Ahmedabad: Even as Chief Minister Narendra Modi has written a letter to Prime Minister Manmohan Singh seeking Central help to tackle the impending threat of locusts visiting the coastal areas of Gujarat, the Centre has sent teams armed with pesticides and specialist equipment to Gujarat. This follows a UN warning that swarms of locusts could cross the Indian Ocean from the Horn of Africa.
The Food and Agriculture Organisation (FAO) said in a statement on Wednesday that heavy rainfall will create favourable breeding conditions for locusts until October along both sides of the Indo-Pakistan border. “We have taken adequate measures and sent teams to Gujarat with chemicals and equipment to prevent any damage,” Farm Secretary P K Mishra told reporters on Thursday. Officials in Gujarat said they were preparing to battle any invasion by desert locusts. Gujarat produces a major part of India’s groundnut oilseeds crop, the sowing of which has just begun with the arrival of annual monsoon rains.

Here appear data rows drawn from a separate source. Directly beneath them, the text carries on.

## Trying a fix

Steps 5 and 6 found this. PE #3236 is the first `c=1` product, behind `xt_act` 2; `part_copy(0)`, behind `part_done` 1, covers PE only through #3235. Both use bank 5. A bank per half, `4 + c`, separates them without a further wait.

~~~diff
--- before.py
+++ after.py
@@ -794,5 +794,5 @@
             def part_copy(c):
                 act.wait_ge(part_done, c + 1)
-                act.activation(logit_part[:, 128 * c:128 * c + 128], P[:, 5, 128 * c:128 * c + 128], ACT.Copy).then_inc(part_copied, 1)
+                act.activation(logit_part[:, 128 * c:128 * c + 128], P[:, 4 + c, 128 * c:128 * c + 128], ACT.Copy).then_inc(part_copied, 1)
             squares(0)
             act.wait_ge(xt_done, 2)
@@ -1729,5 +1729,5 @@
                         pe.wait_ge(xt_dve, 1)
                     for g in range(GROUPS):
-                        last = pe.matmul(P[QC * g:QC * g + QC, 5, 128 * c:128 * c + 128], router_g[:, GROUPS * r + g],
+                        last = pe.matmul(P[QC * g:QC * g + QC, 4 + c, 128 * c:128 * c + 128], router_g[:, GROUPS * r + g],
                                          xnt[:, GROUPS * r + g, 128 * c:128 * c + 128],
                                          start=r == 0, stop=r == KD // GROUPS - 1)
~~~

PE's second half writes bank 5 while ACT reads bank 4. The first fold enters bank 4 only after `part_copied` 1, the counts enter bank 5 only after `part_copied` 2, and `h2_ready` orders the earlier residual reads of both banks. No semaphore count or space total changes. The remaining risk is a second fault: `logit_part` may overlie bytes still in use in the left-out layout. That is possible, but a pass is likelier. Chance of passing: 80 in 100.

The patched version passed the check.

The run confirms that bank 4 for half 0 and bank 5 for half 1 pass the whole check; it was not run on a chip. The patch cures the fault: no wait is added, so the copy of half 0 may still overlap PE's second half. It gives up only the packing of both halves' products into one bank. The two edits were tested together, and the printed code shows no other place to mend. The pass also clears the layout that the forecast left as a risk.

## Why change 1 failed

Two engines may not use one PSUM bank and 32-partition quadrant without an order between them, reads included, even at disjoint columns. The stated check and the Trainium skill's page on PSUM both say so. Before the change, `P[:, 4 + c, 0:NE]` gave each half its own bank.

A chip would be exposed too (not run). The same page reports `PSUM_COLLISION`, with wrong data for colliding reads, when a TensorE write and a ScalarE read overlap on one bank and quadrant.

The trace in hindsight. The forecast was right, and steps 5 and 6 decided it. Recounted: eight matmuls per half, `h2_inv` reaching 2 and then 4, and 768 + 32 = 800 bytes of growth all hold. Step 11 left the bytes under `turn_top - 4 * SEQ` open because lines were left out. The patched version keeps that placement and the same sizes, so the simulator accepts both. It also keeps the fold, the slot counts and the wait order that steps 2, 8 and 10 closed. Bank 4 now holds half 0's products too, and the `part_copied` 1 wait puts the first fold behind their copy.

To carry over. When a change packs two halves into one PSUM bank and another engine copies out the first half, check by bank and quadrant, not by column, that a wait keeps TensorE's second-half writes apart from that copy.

It is also a key cotton producer. “Villages have been alerted, trenches are being dug, and training to use empty vessels or canisters to make a loud noise has been imparted to shoo away swarms of locusts,” the state’s agriculture director, R Serasia, told Reuters. Two control rooms in northern Gujarat had been set up, but no insects had yet reached India, officials said. Earlier, Modi in his letter wrote that Kutch was a traditional locust visitation area and therefore locusts flying from Somalia may come to Kutch.
He said that some locusts had been sighted in the district. In his letter, Modi has said that the Food and Agriculture Organisation (FAO) of United Nations in Rome had already issued locust warning a week ago. Modi has added that locusts can destroy agriculture in the areas in the monsoon season. He has requested the Prime Minister to ask the Union Ministry of Agriculture to extend all possible help to the State in tackling the impending threat. He added that districts like Kutch, Banaskantha, Patan, Rajkot and Surendranagar are likely to be hit by the locusts.
Meanwhile, the Food and Agriculture Organisation (FAO) statement said desert locusts had in the past crossed the Indian Ocean on monsoon winds as part of a natural migration cycle. Swarms from Ethiopia and northern Somalia could arrive in India and Pakistan “in the next days”, it said.
Gujarat officials said grasslands and fields in the state’s Kutch, Banaskantha, Patan, Porbander, Rajkot and Jamnagar regions were the most vulnerable. “The epidemic may require emergency aerial spraying,” a senior agriculture official, Avinash Kumar, said.
Gujarat was hit by a minor locust attack in 1993, when houses and fields were infested in several districts. The FAO statement said that a “very small part of an average swarm eats as much food in one day as about 2,500 people”.